## [Your goal]
Transcribe the records below exactly, from their first line through the line containing "2. Numbers. E". Omit every line after it.

## [Data records]
<<<<

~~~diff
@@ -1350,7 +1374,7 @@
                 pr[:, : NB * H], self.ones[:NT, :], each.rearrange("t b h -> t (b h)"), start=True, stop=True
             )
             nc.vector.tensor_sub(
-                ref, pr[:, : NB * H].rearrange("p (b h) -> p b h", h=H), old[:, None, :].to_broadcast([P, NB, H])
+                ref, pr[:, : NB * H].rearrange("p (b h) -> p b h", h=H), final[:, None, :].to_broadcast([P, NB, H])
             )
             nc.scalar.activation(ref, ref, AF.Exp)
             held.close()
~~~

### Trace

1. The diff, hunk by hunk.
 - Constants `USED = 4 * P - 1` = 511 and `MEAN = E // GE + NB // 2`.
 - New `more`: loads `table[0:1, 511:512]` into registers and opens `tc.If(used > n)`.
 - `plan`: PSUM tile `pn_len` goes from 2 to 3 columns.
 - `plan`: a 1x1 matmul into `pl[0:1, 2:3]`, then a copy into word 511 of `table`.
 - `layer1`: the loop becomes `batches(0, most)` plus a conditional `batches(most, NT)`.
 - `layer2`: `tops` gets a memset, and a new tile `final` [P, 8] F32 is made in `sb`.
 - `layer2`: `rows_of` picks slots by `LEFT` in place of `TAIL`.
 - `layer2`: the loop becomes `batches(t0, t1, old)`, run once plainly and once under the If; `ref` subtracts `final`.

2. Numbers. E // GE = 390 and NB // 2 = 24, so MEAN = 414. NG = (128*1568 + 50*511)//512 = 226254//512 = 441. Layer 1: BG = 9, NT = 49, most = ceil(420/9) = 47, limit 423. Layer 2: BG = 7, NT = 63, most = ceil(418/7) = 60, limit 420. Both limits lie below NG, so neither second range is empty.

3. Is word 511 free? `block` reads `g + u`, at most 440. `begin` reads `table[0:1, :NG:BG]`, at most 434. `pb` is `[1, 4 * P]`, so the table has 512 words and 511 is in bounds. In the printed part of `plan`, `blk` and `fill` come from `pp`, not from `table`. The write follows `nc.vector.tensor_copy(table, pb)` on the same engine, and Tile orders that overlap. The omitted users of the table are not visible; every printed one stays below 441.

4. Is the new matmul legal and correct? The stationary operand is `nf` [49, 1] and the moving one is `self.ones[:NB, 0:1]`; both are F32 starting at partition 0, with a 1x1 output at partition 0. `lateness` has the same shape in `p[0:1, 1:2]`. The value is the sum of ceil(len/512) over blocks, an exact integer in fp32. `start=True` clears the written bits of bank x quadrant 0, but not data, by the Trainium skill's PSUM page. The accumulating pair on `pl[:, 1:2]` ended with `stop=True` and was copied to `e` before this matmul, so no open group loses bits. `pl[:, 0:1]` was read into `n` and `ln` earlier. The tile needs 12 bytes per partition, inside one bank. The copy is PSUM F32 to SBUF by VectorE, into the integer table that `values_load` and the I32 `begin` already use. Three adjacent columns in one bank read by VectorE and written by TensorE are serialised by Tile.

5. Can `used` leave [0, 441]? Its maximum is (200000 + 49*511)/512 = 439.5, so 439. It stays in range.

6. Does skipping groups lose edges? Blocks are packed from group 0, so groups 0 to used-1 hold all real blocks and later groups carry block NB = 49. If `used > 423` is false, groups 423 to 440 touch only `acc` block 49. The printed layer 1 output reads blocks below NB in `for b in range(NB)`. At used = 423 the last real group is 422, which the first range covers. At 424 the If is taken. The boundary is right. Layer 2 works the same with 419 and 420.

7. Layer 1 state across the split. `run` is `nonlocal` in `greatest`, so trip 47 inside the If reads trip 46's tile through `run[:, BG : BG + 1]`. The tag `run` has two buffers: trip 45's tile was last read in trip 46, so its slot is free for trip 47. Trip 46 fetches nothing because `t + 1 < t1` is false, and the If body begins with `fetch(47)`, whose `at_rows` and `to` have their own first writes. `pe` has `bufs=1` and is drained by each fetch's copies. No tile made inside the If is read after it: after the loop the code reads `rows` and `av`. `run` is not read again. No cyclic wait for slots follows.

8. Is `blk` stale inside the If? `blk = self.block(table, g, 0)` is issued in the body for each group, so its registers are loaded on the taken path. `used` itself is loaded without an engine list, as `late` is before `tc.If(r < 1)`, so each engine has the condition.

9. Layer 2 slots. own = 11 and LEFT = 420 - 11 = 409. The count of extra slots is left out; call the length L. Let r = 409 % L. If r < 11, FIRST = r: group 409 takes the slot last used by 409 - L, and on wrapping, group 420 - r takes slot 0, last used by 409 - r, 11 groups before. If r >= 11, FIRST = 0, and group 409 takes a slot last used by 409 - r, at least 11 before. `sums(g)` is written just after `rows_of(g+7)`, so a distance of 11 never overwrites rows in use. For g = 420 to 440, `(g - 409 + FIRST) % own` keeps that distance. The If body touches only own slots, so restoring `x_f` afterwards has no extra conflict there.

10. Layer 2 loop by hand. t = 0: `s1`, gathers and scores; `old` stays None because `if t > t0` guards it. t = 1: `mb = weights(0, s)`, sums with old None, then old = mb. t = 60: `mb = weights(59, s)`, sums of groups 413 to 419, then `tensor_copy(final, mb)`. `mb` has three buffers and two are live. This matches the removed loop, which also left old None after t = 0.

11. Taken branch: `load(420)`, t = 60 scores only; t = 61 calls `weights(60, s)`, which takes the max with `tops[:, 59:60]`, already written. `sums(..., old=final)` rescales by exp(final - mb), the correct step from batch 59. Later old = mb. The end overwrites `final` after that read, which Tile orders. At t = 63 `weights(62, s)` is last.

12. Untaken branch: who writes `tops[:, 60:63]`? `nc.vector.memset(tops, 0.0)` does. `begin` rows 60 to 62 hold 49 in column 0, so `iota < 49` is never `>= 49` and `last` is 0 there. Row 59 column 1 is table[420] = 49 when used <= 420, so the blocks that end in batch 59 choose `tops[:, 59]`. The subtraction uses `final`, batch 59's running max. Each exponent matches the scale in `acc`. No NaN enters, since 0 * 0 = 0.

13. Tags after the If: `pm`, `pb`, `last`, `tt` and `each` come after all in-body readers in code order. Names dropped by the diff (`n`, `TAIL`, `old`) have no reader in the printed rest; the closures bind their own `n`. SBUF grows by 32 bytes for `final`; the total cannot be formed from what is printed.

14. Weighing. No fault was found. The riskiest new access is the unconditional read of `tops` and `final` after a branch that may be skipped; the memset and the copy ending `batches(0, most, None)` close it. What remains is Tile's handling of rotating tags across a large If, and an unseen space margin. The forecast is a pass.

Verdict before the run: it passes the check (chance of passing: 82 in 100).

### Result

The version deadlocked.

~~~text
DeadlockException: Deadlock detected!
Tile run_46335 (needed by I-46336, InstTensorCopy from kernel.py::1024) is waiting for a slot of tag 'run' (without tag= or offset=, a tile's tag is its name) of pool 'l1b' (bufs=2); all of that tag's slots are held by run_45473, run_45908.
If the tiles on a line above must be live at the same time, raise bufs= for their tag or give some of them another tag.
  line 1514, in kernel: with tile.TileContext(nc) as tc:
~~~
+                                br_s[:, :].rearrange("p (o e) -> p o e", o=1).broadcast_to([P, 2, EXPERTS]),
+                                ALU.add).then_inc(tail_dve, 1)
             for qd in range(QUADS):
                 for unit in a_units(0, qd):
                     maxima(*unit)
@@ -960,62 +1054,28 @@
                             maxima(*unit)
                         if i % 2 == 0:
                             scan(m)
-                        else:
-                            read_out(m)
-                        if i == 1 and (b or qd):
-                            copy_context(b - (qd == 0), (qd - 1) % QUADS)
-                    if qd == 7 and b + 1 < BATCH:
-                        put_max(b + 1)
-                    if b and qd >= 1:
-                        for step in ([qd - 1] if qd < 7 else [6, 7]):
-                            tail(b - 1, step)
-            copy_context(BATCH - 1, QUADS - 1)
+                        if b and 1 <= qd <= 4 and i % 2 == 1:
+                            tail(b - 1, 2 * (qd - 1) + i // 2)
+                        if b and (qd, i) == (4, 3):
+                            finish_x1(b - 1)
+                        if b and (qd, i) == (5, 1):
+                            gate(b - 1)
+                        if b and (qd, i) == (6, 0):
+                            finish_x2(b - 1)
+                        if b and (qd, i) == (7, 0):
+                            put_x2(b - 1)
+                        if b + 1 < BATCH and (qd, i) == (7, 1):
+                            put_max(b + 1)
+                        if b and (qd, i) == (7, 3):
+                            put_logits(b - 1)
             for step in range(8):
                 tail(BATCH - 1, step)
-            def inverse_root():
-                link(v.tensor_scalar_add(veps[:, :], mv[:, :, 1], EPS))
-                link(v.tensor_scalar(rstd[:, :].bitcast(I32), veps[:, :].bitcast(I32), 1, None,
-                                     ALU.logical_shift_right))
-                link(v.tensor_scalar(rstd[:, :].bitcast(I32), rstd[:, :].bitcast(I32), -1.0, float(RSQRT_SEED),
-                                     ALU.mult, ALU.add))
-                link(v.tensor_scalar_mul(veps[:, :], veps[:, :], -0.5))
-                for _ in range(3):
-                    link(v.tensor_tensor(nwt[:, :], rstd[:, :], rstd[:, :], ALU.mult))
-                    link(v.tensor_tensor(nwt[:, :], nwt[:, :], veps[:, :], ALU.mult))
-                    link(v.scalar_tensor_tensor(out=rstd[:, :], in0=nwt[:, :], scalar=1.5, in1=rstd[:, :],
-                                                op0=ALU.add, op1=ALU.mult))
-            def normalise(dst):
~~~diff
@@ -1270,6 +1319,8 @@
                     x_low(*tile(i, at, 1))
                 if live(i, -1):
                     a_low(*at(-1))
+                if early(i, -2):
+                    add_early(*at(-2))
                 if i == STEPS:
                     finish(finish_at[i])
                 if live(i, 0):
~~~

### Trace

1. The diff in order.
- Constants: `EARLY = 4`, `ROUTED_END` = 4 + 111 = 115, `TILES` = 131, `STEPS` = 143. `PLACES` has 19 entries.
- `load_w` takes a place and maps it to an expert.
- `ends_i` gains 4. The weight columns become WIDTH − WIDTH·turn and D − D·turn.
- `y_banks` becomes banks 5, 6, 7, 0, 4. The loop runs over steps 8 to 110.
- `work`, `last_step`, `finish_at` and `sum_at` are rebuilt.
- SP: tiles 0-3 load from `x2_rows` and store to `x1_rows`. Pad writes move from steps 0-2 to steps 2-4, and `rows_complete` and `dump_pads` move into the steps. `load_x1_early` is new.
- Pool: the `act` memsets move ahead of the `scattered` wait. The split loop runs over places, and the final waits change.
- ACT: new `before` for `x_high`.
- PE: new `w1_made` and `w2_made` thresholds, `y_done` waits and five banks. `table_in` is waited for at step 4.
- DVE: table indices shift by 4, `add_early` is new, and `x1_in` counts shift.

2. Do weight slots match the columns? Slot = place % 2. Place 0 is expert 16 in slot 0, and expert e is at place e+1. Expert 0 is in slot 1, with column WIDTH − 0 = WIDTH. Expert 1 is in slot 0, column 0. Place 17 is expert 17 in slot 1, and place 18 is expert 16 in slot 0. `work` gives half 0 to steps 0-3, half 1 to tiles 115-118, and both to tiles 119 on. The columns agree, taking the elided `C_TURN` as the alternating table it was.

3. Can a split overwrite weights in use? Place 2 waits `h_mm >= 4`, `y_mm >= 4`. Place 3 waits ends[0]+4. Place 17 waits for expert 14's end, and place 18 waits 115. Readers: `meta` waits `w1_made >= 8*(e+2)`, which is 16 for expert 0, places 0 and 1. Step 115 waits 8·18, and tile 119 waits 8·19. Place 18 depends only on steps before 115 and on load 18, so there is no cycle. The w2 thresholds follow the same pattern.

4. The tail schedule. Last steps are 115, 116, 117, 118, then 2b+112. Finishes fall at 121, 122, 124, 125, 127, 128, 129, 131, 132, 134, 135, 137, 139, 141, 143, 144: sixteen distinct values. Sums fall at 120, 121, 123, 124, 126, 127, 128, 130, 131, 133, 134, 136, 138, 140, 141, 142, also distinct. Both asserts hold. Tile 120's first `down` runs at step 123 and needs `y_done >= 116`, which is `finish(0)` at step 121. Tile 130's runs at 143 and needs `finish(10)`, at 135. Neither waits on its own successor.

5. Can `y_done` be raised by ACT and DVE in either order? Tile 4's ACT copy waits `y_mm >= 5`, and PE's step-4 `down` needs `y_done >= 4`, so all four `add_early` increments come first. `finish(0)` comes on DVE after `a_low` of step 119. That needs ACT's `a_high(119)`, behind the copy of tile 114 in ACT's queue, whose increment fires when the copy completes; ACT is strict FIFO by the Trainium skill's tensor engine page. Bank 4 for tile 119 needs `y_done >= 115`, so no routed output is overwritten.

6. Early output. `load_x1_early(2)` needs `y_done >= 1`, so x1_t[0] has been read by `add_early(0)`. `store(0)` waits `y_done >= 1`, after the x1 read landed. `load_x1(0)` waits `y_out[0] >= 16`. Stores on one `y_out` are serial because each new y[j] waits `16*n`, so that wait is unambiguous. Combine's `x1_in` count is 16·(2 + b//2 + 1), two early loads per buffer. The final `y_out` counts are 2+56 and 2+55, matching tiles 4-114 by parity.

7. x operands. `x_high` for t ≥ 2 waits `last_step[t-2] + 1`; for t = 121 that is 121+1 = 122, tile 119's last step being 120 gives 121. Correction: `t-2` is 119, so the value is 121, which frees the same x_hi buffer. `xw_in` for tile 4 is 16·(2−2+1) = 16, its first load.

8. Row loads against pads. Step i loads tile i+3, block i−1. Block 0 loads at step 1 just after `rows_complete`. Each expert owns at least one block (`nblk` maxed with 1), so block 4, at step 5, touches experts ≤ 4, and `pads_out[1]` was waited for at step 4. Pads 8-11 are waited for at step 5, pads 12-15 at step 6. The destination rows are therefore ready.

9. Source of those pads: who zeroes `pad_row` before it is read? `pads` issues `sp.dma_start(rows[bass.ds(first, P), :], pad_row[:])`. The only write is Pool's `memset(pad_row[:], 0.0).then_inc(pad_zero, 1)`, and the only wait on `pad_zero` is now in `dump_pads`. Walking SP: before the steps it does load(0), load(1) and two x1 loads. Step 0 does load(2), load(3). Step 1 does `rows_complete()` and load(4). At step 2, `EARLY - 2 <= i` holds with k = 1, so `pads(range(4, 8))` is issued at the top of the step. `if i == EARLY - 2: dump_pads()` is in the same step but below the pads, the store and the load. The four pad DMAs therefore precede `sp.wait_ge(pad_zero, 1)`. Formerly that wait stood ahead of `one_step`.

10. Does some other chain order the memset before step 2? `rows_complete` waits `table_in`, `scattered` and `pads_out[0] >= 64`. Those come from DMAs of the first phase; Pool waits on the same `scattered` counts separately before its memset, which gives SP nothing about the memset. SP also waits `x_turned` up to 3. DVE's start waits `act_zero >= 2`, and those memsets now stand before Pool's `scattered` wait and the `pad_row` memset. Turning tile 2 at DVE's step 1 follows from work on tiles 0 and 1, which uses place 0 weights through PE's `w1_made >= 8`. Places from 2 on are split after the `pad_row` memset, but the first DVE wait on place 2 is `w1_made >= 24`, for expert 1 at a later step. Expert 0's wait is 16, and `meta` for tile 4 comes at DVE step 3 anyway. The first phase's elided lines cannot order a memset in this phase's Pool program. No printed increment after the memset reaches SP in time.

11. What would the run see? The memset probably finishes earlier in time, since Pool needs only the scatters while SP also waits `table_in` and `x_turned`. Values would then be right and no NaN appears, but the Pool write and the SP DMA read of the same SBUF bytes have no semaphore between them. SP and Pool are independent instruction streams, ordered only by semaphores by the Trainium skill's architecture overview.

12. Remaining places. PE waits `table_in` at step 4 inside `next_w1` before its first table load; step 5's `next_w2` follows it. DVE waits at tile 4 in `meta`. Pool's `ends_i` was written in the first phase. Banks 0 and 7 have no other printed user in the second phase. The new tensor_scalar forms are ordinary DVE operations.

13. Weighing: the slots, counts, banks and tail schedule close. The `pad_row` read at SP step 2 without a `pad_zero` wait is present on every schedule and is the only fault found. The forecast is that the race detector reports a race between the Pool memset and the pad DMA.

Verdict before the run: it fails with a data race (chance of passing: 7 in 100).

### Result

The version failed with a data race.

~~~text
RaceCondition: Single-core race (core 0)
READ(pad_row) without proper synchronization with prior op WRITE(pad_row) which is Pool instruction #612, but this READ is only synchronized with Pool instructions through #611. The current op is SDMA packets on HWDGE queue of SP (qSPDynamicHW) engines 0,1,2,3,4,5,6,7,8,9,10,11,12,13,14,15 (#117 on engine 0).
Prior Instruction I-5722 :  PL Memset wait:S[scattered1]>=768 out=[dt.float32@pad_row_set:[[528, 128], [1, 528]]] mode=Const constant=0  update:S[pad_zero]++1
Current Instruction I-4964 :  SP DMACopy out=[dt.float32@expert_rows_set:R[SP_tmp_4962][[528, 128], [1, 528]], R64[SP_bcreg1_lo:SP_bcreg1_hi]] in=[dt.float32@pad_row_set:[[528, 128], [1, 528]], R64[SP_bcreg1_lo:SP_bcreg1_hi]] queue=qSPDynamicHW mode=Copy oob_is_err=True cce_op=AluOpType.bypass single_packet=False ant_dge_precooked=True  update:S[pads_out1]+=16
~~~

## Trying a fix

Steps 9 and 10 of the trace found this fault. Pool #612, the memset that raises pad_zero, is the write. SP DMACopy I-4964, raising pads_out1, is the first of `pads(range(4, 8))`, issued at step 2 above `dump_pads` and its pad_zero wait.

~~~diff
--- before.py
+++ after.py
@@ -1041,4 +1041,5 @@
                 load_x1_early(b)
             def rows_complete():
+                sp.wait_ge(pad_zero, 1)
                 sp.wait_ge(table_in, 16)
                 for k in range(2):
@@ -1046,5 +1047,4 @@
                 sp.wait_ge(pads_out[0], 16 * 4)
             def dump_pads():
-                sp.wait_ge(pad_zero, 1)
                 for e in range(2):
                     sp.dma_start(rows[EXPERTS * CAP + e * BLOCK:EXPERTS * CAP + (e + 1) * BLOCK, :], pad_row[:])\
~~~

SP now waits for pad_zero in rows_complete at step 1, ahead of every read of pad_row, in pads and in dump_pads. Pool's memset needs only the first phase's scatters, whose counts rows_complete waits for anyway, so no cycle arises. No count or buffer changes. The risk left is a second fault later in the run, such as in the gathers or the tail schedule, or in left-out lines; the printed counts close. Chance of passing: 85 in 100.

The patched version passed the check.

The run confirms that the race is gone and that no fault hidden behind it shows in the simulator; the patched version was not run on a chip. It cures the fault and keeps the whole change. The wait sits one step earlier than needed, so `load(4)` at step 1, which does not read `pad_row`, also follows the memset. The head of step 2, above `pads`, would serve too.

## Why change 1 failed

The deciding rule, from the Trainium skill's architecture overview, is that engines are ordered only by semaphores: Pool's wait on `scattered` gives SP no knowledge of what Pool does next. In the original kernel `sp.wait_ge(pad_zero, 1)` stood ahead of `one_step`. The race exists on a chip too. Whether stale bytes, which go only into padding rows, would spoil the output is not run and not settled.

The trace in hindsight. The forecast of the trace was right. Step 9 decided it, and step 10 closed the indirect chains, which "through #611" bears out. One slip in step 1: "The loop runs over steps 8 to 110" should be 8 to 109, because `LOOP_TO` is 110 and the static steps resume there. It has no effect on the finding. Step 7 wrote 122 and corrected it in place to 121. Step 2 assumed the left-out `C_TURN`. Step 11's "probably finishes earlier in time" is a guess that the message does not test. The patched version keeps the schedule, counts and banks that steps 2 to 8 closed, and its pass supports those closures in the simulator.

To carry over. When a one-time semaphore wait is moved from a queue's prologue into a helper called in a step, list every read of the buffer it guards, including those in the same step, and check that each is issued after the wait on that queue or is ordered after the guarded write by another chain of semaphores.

>>>>

## [Solution to this exercise]
~~~diff
@@ -1350,7 +1374,7 @@
                 pr[:, : NB * H], self.ones[:NT, :], each.rearrange("t b h -> t (b h)"), start=True, stop=True
             )
             nc.vector.tensor_sub(
-                ref, pr[:, : NB * H].rearrange("p (b h) -> p b h", h=H), old[:, None, :].to_broadcast([P, NB, H])
+                ref, pr[:, : NB * H].rearrange("p (b h) -> p b h", h=H), final[:, None, :].to_broadcast([P, NB, H])
             )
             nc.scalar.activation(ref, ref, AF.Exp)
             held.close()
~~~

### Trace

1. The diff, hunk by hunk.
 - Constants `USED = 4 * P - 1` = 511 and `MEAN = E // GE + NB // 2`.
 - New `more`: loads `table[0:1, 511:512]` into registers and opens `tc.If(used > n)`.
 - `plan`: PSUM tile `pn_len` goes from 2 to 3 columns.
 - `plan`: a 1x1 matmul into `pl[0:1, 2:3]`, then a copy into word 511 of `table`.
 - `layer1`: the loop becomes `batches(0, most)` plus a conditional `batches(most, NT)`.
 - `layer2`: `tops` gets a memset, and a new tile `final` [P, 8] F32 is made in `sb`.
 - `layer2`: `rows_of` picks slots by `LEFT` in place of `TAIL`.
 - `layer2`: the loop becomes `batches(t0, t1, old)`, run once plainly and once under the If; `ref` subtracts `final`.

2. Numbers. E // GE = 390 and NB // 2 = 24, so MEAN = 414. NG = (128*1568 + 50*511)//512 = 226254//512 = 441. Layer 1: BG = 9, NT = 49, most = ceil(420/9) = 47, limit 423. Layer 2: BG = 7, NT = 63, most = ceil(418/7) = 60, limit 420. Both limits lie below NG, so neither second range is empty.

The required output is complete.